Robert and I have affectionately coined telling people about our situation “dropping the bomb”.
That is how it felt when the specialist first gave us the
diagnosis. It left us reeling, we went to bed, I puked and I am certain the
aftermath is going to last, well, forever. Not so unlike atomic fallout. We
will spend the rest of our lives recovering from this.
(completely unrelated, but too cute not to share)

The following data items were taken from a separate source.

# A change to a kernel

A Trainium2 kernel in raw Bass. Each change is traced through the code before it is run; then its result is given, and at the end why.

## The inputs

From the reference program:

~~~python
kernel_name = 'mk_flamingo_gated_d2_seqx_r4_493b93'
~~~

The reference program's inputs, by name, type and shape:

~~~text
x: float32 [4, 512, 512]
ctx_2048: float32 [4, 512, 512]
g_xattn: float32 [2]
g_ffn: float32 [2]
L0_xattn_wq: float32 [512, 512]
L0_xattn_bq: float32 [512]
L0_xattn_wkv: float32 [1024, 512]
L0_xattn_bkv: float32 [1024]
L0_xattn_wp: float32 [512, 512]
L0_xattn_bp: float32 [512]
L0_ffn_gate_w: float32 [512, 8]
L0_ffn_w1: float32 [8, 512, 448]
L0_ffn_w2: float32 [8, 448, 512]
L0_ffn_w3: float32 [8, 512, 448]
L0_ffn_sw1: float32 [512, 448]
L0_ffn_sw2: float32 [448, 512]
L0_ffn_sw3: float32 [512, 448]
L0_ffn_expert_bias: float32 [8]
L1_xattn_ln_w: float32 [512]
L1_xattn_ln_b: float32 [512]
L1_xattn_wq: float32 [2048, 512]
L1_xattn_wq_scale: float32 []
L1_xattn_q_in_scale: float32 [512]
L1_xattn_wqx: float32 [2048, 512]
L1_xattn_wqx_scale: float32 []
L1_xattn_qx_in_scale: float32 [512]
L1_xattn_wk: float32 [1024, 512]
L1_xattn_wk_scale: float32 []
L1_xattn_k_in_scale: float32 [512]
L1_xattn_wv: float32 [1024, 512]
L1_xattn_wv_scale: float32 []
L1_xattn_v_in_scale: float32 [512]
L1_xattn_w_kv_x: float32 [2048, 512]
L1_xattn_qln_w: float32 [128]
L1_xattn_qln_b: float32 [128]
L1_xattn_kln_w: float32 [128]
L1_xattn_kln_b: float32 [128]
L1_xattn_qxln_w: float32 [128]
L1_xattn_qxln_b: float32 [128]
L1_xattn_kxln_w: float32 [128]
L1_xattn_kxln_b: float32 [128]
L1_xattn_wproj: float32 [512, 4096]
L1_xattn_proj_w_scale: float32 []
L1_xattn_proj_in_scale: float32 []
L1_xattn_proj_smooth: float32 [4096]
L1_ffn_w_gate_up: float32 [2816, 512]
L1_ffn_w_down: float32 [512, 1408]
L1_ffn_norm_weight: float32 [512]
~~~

You never realize just how many people you know, be it
co-workers, friends, family and casual acquaintances when you have to share such
horrible news. It’s not something we can keep a secret either, because one day
I will not have this huge ole belly and I will not have a snuggly newborn to
show off either.
So when we run into folks who don’t know yet and innocently
inquire about the baby, we just turn to each other, suck in a breath and “drop
the bomb”. It doesn’t feel good, because we know we just pretty much ruined
their day. And no one wants to be the messenger of death. It’s a loose, loose
situation for all parties involved.
I feel like Debbie Downer all the time. I get tired of my own story, the
broken record of having to share it, over and over and over. Some days it’s
easier to hole up in the house, rather than leave and chance having to talk
about it.
Then what do you do about all the people you don’t know who
just love to love on a pregnant woman? The little old ladies in the grocery
store, the other mothers in the coffee shop, the checkout gal at the Target. When
you have a giant baby bump everyone wants to talk to you, share in the (what
under normal circumstances would be) excitement and tell you about their own
children.
We call that selective bomb dropping. Sometimes we just
don’t even want to go there. It’s too hard. When asked about the due date or
the sex we just cough up the generic answers, December 26th, pretty
sure it’s a boy, yes we are excited. All the while shaking our head and thinking…if
they only knew.
(It was all his idea and for the record no dogs were harmed in these events)
wah. Admittedly, I cried like a baby on the phone as Robert told me about your devastating news. The day I came over I wanted to talk with you about it, but it's just so awkward and hard to bring up. I wanted to tell you that I think (even though you chalk it up to indecision or unacting) that you're damn brave, strong, possess true love. It's impossible not to love you Diane, you're genuine, raw, unapologetically real, it's refreshing. Go, lose yourself, do what you need to do.